Organizers: Jerry Savage, Abhishek Gupta, Maya Cakmak, Josh Smith
Abstract: We are developing a Learning-from-Observation (LfO) system that acquires robotic behaviors through the observation of human demonstrations. Unlike the bottom-up approach known as "Learning-from-Demonstration" or "Imitation Learning," which replicates human movements as they are, we are employing a top-down approach (top-down learning-from-observation). This method entails observing only the critical components of human actions through a task model representation (akin to Minsky's frame), generating an abstract representation based on these observations, which is subsequently mapped onto the robot's behavior. The advantages of this top-down approach include the ability to generalize and correct observational errors by utilizing an intermediate task model representation, thereby enhancing the affinity with large language models. Furthermore, by tailoring the mapping to each individual robot, the system can be applied to different robotic platforms without necessitating significant modifications to the recognition system. The initial step of the system involves the utilization of a large language model (LLM) to comprehend the "what-to-do" from human demonstrations and subsequently retrieve the corresponding task model. This task model directs the CNN-based observation module to focus on specific aspects of human behavior and fills in the requisite parameters for "how-to-do," thereby completing the intermediate representation. Based on this finalized task model, the system activates the appropriate agents from a pre-trained group of agents—trained through reinforcement learning on the "how-to-do" aspect—to execute the robot's actions. This presentation will provide a comprehensive overview of the system architecture, the design methodologies for the pre-trained skill sets, and other pertinent details. Furthermore, it will discuss a comparison between this hybrid approach, which integrates traditional robotic techniques with LLMs, and end-to-end (E2E) methodologies, including foundation models.

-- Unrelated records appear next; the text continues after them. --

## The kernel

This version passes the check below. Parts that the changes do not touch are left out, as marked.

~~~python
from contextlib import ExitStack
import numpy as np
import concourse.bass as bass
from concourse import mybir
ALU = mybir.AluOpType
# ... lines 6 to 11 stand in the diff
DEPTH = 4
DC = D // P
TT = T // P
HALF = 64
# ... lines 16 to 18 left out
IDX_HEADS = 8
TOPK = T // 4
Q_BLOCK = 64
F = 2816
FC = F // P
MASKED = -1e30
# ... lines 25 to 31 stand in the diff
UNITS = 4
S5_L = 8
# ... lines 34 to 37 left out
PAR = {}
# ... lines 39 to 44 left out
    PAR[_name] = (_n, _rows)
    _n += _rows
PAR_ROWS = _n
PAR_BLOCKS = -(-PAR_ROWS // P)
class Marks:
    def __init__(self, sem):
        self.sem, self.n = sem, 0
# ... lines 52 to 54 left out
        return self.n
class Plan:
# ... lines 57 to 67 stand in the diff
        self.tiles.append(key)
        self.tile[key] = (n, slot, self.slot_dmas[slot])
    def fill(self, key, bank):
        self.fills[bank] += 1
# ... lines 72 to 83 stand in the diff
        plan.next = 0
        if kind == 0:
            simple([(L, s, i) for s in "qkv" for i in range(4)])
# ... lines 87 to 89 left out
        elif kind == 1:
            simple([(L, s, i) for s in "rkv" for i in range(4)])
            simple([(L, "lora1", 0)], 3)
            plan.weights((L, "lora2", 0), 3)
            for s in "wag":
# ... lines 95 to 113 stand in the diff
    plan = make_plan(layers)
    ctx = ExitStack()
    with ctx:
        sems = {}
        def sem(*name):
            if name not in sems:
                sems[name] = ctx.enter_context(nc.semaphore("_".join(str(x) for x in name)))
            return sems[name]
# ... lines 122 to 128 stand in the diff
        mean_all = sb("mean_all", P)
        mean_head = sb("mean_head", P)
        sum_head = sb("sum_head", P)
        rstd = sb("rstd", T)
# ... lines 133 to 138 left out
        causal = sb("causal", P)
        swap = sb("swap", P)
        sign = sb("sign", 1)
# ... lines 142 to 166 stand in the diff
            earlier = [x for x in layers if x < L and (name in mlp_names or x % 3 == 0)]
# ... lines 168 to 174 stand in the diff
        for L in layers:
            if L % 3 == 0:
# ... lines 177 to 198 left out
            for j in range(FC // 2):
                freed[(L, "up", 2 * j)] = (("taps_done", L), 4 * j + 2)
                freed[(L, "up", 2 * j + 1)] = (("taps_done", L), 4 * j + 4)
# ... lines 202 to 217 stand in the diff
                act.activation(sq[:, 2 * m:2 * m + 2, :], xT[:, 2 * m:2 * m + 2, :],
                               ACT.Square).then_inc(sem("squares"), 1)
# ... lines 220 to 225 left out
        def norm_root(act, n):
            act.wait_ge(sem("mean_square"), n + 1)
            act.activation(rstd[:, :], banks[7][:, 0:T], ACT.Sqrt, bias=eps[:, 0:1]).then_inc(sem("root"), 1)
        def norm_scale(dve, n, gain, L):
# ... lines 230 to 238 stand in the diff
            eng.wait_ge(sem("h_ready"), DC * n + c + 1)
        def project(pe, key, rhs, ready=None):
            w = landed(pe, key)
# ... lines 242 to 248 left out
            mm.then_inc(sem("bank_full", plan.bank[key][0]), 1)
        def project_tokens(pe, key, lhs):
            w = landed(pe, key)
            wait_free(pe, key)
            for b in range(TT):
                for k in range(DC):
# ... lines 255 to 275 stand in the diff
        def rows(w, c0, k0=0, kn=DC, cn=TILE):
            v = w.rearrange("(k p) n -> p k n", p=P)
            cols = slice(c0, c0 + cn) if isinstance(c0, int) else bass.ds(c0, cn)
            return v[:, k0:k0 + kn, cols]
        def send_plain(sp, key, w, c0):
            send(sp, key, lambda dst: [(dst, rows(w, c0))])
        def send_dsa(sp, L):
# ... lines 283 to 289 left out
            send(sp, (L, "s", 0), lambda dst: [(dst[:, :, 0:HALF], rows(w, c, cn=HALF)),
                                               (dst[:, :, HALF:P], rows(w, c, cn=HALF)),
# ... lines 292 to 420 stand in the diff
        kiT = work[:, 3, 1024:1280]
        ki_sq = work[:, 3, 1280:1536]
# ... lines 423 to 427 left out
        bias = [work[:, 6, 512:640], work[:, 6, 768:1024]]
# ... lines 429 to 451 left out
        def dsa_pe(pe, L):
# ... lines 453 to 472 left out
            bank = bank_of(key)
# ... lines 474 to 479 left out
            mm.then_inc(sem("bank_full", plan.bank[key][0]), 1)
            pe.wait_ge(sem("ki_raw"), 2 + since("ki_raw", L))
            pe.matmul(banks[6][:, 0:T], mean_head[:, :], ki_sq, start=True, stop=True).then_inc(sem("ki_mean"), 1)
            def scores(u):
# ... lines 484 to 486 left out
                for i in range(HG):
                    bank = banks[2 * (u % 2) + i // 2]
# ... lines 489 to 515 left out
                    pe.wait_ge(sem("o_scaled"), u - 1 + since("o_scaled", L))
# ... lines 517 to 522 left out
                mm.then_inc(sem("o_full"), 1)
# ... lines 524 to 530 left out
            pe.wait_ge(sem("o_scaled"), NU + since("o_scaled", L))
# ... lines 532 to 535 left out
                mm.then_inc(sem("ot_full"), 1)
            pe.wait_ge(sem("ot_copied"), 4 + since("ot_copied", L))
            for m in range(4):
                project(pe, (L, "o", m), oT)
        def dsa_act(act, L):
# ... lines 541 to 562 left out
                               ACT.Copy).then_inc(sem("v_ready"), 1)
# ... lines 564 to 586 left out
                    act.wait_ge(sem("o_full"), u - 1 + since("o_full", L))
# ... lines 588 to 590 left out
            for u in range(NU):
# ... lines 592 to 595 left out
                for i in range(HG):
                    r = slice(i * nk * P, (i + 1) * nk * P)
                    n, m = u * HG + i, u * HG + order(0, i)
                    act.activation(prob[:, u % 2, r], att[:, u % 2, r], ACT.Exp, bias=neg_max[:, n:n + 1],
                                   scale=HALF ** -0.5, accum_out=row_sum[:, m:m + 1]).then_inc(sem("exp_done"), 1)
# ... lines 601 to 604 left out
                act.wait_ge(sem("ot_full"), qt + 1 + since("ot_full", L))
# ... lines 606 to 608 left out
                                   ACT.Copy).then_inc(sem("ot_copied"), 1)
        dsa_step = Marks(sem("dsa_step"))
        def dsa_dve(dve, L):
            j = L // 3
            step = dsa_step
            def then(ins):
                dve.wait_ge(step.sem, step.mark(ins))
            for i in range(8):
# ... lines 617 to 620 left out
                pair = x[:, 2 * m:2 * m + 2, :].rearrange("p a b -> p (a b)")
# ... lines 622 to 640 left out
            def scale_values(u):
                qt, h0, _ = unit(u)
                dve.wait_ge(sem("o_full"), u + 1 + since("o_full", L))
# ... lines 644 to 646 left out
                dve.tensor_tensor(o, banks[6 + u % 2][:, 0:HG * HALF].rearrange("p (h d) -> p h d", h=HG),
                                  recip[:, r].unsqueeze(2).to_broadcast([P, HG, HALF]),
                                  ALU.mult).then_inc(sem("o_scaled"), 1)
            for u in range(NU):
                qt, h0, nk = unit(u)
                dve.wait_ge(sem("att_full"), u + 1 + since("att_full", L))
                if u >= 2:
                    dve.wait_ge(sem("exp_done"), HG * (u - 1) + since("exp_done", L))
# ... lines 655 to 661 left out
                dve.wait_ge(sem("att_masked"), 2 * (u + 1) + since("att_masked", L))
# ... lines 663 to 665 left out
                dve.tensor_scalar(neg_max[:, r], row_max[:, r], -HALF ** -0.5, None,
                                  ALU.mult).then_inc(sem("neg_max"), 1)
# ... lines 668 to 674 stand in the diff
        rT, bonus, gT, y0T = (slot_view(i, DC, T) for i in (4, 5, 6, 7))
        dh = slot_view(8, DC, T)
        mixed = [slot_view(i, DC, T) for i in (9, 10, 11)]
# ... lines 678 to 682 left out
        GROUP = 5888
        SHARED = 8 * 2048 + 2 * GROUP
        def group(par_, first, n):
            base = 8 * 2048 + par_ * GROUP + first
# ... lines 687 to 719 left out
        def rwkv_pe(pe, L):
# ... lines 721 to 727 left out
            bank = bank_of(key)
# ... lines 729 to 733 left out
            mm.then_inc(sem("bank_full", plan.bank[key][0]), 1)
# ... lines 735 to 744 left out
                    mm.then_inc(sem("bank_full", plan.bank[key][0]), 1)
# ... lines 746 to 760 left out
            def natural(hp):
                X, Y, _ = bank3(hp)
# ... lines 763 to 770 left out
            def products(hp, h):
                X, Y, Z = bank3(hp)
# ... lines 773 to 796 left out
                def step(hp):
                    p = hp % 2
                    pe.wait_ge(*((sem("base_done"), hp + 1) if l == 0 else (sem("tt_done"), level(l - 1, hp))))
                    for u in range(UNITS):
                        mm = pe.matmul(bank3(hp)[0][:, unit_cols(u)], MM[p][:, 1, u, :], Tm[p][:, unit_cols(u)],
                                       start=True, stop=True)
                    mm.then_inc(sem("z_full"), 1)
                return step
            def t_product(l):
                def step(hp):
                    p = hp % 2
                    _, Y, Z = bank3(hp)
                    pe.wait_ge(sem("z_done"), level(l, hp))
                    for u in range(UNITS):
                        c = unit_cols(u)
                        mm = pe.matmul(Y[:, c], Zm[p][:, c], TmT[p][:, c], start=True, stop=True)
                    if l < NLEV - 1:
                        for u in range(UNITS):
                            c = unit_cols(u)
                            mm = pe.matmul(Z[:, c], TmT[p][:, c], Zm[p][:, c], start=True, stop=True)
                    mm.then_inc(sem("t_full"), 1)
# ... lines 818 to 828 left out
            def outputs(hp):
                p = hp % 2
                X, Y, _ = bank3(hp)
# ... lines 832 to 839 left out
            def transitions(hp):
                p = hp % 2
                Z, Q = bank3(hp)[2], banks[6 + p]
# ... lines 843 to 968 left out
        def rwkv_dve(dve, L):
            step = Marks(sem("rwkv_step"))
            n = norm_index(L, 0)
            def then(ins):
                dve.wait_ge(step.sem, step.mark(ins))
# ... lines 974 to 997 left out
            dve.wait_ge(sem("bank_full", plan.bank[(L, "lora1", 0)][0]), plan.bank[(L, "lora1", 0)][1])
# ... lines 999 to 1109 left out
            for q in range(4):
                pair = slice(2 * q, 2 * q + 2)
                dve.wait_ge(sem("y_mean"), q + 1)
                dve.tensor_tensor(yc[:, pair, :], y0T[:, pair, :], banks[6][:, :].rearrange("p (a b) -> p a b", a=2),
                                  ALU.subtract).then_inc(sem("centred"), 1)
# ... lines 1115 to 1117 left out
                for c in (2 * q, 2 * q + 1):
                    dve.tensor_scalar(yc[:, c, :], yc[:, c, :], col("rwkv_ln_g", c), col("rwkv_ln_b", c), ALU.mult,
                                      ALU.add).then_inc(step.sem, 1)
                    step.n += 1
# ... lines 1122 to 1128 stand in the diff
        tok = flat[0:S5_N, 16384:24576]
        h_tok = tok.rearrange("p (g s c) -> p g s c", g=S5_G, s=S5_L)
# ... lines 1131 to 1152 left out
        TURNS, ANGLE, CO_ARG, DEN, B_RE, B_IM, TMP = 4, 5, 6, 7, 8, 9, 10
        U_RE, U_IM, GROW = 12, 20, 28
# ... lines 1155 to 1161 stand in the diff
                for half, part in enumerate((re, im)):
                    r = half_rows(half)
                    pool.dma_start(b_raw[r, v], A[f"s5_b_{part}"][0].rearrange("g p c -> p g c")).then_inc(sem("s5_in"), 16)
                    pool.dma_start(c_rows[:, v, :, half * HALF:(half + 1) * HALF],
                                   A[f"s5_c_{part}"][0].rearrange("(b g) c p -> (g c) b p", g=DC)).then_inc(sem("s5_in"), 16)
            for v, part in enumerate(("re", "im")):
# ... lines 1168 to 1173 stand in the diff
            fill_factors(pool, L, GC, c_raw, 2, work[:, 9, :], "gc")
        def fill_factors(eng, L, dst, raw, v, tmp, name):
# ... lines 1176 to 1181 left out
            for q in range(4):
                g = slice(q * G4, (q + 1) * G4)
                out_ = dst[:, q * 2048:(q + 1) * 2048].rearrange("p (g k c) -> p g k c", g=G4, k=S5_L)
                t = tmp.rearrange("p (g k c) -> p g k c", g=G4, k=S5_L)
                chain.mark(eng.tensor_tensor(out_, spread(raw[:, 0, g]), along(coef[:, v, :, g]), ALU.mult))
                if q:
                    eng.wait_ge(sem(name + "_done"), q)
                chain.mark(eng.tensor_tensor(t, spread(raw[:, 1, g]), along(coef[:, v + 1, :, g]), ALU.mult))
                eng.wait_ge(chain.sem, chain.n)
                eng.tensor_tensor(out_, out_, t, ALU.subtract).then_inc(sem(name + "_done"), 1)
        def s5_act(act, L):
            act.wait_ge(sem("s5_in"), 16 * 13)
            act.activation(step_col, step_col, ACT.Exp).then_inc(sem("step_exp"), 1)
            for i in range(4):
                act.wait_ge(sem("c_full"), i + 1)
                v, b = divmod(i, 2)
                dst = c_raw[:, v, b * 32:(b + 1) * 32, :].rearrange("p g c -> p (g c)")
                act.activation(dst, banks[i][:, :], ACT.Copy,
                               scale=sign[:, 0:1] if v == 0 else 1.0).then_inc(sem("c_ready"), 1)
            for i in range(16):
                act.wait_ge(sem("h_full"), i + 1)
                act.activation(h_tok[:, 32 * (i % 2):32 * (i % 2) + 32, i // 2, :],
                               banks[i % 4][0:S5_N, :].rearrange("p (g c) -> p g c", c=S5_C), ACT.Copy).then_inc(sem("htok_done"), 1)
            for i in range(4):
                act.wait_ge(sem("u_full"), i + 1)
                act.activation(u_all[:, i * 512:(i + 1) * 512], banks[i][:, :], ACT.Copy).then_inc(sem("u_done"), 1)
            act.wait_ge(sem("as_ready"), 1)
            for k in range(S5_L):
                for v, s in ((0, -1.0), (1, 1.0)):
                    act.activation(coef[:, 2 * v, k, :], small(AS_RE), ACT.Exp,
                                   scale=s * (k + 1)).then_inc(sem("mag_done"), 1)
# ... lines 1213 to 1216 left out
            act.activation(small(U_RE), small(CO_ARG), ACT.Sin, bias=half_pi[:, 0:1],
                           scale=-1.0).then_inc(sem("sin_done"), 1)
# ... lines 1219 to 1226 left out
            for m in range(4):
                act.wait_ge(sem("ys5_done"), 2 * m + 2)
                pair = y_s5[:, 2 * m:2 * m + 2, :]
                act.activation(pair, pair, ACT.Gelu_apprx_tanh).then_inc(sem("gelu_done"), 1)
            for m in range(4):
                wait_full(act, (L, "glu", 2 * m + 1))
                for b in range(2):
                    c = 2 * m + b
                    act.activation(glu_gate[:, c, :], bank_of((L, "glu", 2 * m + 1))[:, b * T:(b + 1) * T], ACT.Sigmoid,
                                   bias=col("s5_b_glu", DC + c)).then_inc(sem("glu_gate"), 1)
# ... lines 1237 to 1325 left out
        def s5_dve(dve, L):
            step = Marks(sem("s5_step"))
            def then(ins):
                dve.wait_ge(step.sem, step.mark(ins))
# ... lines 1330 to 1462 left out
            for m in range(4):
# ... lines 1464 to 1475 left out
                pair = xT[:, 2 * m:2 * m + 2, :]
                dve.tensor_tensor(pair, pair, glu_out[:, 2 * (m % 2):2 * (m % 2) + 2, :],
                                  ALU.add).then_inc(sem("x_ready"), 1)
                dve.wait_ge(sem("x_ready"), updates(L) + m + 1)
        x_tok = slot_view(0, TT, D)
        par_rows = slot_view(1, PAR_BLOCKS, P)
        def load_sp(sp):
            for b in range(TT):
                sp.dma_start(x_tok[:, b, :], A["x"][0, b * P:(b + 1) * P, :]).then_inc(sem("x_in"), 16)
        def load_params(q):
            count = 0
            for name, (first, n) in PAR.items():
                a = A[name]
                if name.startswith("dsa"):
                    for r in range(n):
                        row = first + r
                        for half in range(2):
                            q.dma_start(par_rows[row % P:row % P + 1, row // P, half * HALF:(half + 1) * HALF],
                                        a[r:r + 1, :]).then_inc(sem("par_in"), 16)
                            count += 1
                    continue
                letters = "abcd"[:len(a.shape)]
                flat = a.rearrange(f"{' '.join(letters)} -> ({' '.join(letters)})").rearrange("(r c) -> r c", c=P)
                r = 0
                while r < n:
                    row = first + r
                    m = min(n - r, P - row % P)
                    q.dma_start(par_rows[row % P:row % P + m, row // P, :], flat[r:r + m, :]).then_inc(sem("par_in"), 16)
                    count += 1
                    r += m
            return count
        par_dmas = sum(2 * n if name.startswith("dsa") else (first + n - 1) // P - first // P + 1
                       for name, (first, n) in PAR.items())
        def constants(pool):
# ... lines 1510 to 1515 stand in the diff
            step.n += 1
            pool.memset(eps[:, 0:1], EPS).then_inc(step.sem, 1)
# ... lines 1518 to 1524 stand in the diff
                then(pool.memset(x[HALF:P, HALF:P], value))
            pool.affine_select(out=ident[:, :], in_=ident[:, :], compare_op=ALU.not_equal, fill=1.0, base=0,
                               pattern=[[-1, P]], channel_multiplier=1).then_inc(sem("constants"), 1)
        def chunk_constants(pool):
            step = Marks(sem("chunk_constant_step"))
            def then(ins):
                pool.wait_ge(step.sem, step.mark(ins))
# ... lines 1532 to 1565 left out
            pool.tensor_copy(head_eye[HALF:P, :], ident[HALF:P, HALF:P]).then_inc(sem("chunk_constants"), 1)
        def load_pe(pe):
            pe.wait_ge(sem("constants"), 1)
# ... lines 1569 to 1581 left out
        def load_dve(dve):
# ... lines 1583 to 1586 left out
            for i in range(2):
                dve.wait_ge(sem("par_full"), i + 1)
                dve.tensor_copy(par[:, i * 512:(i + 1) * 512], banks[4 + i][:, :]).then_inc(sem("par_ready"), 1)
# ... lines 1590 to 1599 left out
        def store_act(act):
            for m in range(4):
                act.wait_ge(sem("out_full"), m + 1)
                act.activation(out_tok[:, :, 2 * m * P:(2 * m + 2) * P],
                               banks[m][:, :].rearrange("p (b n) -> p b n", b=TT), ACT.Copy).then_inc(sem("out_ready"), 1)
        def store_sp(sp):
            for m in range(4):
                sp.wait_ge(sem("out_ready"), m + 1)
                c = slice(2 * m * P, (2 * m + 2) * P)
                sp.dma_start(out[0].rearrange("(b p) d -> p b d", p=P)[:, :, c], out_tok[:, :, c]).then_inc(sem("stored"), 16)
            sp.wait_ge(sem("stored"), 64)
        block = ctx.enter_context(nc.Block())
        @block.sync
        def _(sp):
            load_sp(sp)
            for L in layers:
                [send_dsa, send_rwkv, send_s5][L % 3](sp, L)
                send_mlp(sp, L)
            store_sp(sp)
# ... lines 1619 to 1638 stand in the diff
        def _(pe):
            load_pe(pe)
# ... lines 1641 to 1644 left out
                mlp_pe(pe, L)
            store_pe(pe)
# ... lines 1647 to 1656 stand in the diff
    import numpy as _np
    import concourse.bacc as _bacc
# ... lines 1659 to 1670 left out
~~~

Biography: Dr. Ikeuchi joined Microsoft in 2015, following distinguished tenures at MIT's Artificial Intelligence Laboratory, Japan's National Institute of Advanced Industrial Science and Technology (AIST), Carnegie Mellon University's Robotics Institute (CMU-RI), and the University of Tokyo. His research interests span computer vision, robotics, and Intelligent Transportation Systems (ITS). He has served as the Editor-in-Chief of the International Journal of Computer Vision (IJCV) and the International Journal of Intelligent Transportation Systems (IJITS), as well as the Encyclopedia of Computer Vision. Dr. Ikeuchi has also chaired numerous international conferences, including IROS95, CVPR96, ICCV03, ITSW07, ICRA09, ICPR12, and ICCV17. He has been the recipient of several prestigious awards, such as the IEEE PAMI Distinguished Researcher Award, the Okawa Award, the Funai Award, the IEICE Outstanding Achievements and Contributions Award, as well as the Medal of Honor with Purple Ribbon from the Emperor of Japan. Dr. Ikeuchi is a Fellow of IEEE, IAPR, IEICE, IPSJ, and RSJ. He earned his Ph.D. in Information Engineering from the University of Tokyo and his Bachelor's degree in Mechanical Engineering from Kyoto University.
Abstract: Robotics as a field has a constantly growing repository of fundamental techniques for perception, motion planning, navigation, and control. Lately, this has been accelerated by robots becoming more ubiquitous in industry, as well as a surge of research in machine learning and optimization based approaches. As we become equipped with the ability to program robots with a variety of skills, it naturally follows to think about composition of these skills to achieve high-level goal specifications. This talk will introduce the landscape of tools that enable planning at the task level, as well as common behavior abstractions to ground task plans to robust, executable skills in the real world. Then, we describe some promising research directions in composition of learned manipulation skills, with a goal of operationalizing robot task planning for real-world tasks while reducing dependency on domain-specific, hand-engineered solutions.
Biography: Sebastian Castro is a roboticist and applied scientist at The AI Institute, working on task planning and composition of learned manipulation skills. He holds Bachelor’s and Master’s degrees from Cornell University in mechanical engineering, with a concentration on dynamics, systems, and control, applied to high-level planning and control of modular robots. His prior professional experience includes technical content development and marketing for robotics competitions with MathWorks, and robotics software engineering at MIT Computer Science and Artificial Intelligence Laboratory (CSAIL), Boston Dynamics, and PickNik Robotics. Sebastian also devotes personal time to robotics education through blog posts, open-source software, and education-focused talks and workshops.